Top critical review
Nice school, lousy Acting Principal, lots of small town dramas.
Reviewed in Australia on 18 September 2017
“I’m sure the system has worked well enough in the past, but I think you’ll find that we’ll be in a better position to meet our strategic direction and student outcomes with the proposed configuration.”
Asleep yet? Eyes glazing over? Mr P’s reaction is a bit different. “He’ll explode if he hears another word of bloody management-speak rubbish. His neck has tightened up—he can feel it—and his hands are clenched into hard little balls.”
Everybody’s favourite principal is on leave and the new broom that is the Acting Principal is sweeping through and cleaning out all the inefficiencies. And she’s laying down the law. Laws. She’s full of them. Don’t touch a child, don’t visit families outside of school, don’t this, don’t that. Plus, she’s shifted teachers to different classrooms and not the ones they’ve had for years. We don’t like her. We like Mr P (Terry) and his friends.
And there’s my problem. There are so many similar names for the staff and friends that I had trouble remembering a character’s back story when their name came up as a chapter heading. There were two husbands who worked late; there were a couple of girls who needed extra help, there was another whose figure was developing.
Some of the women are Michelle, Melinda, Belinda, Tania, Miranda, Nina. There’s one whose speech is a little rougher which makes her more distinctive, otherwise, the similarity in names and speaking styles made it hard for me to distinguish them.
There are side stories everywhere because anything revolving around a primary school necessarily has a lot of people from many walks of life. It’s a small coastal community where people know each other’s secrets. Except for this one. But the new broom of a Principal finds it and sweeps it out of the shadows and confronts the guilty party.
We don’t know what the issue is until near the end, just that there was one, and it’s changed things at the school. Meanwhile, there’s also a cheating spouse, a slightly simple girl being raised by her grandmother, a shy older woman who imagines her mother telling her what to do, the school GA (General Assistant – which is usually a combination gardener and handyperson), and even an asylum seeker later on.
All of the school scenes ring very true for the NSW (Australia) schools I’ve been associated with. I don't think we're told exactly where this takes place, but it seems like a NSW coastal village. I can see the demountables, the covered verandahs, the rugs on the floor for storytime. And I’m familiar with the mad dash in the morning to get kids out the door on time.
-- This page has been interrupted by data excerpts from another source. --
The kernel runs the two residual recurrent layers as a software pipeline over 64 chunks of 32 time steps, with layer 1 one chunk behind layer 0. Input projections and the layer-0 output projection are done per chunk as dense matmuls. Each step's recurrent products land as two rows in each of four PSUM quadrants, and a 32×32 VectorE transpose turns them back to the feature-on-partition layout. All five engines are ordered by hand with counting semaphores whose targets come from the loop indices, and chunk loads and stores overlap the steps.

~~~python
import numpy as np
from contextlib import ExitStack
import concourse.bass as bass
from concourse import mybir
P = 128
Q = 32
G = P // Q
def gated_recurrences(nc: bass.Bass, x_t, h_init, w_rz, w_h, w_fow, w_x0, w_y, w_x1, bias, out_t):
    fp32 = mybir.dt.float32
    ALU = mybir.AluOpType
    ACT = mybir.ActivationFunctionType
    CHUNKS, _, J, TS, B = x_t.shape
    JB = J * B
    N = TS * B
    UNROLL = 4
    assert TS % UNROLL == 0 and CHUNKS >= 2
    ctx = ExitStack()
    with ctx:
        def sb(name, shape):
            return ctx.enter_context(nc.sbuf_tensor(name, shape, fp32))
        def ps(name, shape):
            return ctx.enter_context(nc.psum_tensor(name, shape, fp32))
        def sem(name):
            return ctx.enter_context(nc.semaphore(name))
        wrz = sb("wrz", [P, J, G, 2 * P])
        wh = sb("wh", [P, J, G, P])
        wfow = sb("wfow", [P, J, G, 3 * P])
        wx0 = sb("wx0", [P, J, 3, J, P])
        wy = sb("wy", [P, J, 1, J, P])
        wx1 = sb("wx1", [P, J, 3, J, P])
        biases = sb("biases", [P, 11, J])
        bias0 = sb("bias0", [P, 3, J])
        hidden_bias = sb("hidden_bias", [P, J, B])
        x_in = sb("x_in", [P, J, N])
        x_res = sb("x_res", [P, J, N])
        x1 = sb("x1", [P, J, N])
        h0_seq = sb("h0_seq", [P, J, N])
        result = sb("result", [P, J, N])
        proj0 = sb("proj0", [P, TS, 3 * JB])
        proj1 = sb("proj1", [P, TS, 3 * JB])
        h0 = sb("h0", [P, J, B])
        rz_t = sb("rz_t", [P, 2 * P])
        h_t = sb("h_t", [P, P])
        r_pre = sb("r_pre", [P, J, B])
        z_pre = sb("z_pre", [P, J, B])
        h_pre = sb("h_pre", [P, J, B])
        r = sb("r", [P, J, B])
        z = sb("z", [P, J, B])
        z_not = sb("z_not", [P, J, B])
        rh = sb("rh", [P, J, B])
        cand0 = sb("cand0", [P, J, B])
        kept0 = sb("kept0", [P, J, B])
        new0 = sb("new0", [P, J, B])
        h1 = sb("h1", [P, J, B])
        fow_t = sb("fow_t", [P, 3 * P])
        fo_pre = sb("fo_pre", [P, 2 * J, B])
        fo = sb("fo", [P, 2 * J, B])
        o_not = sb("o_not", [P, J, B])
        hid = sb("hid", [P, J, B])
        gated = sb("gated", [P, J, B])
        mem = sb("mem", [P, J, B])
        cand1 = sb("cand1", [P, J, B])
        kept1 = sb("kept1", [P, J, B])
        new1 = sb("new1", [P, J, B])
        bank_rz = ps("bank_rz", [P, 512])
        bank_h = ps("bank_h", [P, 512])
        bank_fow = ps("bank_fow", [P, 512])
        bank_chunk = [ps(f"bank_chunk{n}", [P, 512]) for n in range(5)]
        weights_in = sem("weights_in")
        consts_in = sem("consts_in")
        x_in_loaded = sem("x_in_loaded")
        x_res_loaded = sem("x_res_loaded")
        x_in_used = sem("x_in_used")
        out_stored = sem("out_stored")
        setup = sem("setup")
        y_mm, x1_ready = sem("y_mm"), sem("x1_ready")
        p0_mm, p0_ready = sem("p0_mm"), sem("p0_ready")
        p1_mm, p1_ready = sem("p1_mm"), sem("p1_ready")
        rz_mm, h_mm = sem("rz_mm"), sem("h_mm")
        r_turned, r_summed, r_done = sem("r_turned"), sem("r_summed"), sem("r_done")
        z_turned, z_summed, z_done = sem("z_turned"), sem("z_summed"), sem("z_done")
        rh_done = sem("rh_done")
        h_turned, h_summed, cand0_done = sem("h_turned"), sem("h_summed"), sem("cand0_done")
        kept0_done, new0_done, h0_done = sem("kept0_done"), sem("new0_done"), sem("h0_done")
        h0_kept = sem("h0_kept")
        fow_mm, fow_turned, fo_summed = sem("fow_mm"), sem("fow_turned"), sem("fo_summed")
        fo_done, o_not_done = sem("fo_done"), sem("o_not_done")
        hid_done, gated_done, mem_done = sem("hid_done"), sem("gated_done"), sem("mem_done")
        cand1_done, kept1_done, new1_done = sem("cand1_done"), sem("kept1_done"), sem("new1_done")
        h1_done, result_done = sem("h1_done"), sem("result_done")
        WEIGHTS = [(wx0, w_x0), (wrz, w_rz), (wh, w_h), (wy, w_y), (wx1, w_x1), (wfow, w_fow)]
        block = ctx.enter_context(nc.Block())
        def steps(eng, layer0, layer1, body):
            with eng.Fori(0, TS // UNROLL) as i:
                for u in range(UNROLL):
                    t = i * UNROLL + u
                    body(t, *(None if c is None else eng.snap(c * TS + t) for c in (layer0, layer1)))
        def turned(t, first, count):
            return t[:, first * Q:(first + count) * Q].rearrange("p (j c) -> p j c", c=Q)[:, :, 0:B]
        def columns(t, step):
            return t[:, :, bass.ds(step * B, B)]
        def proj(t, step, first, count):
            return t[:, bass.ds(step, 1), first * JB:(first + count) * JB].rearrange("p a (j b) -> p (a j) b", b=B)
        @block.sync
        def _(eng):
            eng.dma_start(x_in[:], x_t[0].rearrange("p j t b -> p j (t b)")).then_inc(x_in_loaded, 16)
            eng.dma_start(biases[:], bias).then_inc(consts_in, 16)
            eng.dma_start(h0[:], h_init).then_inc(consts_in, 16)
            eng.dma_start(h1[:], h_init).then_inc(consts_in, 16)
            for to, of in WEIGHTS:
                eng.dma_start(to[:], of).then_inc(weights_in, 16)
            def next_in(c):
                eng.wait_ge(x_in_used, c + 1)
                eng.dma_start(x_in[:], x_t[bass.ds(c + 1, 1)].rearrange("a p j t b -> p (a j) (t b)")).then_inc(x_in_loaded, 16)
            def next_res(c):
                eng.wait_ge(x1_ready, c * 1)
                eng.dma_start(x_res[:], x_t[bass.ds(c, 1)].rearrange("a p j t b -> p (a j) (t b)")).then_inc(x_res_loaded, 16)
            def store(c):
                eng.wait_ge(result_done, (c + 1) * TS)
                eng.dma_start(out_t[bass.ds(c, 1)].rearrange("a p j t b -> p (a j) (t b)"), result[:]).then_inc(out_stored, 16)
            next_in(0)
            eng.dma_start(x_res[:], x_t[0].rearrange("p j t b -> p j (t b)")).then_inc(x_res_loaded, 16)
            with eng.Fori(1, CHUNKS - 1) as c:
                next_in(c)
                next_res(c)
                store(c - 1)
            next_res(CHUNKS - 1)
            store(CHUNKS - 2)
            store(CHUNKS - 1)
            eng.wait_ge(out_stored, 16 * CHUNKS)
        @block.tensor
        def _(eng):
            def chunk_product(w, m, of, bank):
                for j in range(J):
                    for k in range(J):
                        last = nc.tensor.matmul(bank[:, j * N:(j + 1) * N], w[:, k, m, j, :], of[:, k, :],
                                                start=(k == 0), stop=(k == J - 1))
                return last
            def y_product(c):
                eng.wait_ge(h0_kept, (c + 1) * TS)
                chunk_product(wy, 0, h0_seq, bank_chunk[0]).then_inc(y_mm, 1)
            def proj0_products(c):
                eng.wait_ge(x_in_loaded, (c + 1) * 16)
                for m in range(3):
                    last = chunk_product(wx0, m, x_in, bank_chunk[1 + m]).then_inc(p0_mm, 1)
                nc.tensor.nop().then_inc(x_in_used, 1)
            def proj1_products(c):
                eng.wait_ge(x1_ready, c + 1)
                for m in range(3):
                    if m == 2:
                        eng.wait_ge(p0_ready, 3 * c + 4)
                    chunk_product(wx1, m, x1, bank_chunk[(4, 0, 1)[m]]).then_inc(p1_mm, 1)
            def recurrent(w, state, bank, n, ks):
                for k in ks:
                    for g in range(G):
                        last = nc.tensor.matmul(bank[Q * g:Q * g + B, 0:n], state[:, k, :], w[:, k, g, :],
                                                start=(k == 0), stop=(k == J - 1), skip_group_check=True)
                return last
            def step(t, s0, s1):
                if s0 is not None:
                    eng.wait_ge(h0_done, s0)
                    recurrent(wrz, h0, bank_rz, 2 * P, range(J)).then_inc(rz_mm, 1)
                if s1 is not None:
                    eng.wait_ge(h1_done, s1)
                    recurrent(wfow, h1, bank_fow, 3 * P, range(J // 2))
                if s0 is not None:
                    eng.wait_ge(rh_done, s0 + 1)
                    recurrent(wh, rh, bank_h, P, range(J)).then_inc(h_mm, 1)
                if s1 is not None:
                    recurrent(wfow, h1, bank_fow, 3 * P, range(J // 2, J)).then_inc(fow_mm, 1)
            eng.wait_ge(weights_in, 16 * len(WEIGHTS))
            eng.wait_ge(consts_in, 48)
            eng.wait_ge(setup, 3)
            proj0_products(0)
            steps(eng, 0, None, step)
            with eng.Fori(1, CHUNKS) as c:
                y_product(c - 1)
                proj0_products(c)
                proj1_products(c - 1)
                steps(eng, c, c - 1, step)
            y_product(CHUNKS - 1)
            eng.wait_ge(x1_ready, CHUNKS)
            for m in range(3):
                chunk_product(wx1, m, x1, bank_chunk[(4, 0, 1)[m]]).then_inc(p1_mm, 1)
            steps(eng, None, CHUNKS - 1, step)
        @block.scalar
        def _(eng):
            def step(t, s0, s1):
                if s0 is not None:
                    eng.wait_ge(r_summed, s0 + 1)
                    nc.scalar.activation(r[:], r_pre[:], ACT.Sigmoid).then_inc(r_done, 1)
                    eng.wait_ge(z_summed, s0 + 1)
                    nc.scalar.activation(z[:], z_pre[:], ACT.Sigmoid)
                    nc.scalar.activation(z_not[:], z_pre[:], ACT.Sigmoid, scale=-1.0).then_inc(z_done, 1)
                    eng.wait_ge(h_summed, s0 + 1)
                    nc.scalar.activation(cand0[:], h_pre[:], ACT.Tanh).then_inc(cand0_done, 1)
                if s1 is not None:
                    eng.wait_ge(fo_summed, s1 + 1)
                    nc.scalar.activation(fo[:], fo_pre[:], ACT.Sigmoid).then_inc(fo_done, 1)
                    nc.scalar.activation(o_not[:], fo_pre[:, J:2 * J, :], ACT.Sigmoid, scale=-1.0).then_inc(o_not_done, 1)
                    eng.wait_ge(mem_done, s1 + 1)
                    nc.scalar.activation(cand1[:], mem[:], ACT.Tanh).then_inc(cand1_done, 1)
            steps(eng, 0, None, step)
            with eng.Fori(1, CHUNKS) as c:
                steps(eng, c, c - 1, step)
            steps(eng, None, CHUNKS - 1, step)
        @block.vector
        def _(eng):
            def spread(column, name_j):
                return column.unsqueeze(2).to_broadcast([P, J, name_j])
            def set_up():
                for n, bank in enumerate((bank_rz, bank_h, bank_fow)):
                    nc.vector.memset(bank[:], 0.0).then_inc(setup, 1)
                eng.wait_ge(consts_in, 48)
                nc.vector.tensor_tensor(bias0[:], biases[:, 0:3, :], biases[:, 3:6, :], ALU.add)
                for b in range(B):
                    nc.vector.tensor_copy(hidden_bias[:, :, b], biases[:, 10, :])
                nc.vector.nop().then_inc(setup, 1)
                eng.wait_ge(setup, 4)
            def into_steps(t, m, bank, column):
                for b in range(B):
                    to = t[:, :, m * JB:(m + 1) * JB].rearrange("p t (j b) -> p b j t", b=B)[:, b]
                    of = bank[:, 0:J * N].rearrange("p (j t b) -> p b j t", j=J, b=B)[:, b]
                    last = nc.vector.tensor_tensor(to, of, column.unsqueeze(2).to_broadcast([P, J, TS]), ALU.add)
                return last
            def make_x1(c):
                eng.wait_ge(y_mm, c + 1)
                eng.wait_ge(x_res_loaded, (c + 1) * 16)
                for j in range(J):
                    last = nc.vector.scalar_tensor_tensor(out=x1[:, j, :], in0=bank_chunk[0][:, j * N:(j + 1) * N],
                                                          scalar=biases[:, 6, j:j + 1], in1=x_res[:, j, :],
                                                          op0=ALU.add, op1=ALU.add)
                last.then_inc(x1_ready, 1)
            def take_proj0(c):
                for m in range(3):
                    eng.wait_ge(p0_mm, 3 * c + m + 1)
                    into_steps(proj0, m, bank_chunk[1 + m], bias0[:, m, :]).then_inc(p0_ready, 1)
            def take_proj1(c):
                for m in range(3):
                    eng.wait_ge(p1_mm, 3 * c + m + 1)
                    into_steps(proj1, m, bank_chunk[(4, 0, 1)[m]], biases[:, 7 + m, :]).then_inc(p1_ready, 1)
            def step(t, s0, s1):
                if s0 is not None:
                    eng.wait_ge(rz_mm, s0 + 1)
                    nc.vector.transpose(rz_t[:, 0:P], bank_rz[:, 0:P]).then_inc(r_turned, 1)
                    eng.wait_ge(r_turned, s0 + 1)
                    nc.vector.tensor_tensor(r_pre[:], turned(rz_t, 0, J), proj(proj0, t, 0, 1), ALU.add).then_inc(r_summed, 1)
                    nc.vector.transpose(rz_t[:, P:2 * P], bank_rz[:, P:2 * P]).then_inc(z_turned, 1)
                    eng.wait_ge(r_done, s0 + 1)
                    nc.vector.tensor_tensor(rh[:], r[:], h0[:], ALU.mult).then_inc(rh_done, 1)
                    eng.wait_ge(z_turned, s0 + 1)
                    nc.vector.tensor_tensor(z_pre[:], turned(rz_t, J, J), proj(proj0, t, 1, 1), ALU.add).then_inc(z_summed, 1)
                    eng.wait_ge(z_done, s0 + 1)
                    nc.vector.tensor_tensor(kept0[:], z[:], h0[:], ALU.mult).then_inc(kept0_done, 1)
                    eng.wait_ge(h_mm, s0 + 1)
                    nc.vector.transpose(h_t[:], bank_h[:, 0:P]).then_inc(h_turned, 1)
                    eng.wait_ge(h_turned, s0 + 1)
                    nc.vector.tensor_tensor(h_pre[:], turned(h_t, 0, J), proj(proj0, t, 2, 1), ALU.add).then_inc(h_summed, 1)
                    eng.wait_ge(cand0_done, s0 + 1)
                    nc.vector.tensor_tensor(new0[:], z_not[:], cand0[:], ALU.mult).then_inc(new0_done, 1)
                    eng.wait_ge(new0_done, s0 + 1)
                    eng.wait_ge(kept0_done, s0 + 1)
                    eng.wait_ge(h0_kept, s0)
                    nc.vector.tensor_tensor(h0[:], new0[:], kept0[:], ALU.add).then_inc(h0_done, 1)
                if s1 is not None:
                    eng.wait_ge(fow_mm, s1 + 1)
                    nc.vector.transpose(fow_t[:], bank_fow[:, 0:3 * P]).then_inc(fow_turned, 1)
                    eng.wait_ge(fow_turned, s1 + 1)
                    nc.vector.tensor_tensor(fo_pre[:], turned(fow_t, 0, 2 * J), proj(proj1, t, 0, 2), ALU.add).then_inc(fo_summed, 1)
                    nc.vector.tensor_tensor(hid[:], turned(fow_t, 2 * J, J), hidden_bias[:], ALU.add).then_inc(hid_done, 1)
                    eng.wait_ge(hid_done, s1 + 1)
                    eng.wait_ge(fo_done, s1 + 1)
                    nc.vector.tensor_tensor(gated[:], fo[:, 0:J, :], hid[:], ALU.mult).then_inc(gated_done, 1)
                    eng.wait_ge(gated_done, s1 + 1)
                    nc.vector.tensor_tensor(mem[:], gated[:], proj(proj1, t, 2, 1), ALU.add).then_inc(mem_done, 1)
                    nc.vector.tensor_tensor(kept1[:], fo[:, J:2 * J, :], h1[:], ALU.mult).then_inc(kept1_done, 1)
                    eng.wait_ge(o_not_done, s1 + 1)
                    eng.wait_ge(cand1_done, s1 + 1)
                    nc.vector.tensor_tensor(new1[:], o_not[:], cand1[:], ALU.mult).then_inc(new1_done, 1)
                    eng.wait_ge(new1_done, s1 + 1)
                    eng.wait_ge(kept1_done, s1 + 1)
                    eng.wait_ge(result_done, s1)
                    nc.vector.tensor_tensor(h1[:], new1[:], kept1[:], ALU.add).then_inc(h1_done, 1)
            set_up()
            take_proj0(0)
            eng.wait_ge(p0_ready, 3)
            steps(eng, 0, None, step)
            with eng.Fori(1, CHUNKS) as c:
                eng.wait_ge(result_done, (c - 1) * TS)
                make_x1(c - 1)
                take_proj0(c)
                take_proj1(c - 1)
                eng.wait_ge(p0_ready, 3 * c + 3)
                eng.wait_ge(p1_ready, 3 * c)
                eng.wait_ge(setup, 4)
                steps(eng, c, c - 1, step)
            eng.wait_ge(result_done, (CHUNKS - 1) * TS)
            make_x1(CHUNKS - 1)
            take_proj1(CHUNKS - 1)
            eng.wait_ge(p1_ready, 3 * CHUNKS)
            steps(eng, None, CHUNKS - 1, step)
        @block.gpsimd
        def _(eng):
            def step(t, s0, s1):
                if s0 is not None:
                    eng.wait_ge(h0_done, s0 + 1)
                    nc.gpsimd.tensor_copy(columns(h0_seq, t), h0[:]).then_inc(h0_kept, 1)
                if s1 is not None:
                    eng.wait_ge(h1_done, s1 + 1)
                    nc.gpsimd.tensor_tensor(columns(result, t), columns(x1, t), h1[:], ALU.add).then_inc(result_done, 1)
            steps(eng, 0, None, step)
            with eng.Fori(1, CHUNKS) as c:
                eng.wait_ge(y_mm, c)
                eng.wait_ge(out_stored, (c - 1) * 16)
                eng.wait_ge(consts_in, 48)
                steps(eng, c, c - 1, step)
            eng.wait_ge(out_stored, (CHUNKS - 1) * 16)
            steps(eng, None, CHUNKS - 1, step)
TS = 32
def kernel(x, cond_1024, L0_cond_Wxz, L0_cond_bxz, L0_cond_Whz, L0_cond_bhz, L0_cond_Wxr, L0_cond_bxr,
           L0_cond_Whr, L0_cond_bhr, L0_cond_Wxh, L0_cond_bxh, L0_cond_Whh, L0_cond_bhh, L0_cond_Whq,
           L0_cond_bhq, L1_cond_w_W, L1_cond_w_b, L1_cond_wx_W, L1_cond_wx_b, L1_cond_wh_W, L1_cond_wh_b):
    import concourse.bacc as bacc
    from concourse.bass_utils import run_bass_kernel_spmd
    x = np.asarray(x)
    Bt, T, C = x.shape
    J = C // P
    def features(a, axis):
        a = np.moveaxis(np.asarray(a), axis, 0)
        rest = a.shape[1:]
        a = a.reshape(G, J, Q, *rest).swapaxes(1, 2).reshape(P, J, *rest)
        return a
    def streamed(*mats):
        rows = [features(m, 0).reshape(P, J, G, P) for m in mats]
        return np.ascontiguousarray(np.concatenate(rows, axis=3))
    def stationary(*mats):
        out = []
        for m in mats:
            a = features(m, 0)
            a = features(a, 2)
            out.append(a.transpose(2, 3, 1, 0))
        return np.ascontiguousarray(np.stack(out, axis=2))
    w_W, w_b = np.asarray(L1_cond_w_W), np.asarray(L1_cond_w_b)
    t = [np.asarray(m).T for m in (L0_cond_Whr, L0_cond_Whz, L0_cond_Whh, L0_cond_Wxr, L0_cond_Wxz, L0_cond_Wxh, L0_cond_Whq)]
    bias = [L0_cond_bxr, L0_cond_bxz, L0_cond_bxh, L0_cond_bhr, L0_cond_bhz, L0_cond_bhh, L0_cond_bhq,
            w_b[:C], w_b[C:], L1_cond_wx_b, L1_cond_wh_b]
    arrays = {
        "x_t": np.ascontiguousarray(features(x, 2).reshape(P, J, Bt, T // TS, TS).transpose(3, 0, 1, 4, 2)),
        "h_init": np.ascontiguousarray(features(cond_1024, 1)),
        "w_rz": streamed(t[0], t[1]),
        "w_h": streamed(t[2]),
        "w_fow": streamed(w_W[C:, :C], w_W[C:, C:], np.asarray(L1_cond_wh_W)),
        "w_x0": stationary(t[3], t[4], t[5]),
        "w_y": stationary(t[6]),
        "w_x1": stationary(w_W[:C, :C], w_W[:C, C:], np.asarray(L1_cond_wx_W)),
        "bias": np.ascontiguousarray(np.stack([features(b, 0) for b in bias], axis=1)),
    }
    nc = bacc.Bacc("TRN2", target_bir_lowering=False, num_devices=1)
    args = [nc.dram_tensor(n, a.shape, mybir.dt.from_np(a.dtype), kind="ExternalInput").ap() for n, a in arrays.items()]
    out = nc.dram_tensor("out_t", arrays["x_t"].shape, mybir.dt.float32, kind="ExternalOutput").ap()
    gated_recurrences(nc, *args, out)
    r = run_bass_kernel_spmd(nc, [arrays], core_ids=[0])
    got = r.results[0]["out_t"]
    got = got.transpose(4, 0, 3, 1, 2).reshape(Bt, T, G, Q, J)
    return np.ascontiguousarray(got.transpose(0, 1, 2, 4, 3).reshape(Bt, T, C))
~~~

A handy tip I didn’t know, but could probably have used was this one:
“Because gym gear solves everything. Running late dropping the kids to school? No problem, so long as you’ve managed to swap your PJs for a pair of leggings and some sort of zip-up sports top. That way everyone thinks you’re only late because you managed to fit in a run before breakfast. Why spoil a good story by admitting you just slept in again?”
I’d have preferred fewer side stories with loose ends and more depth to the ones I liked. There are a couple of characters I'd have liked to know better.
Thanks to NetGalley and Legend Press for the copy for review from which I’ve quoted.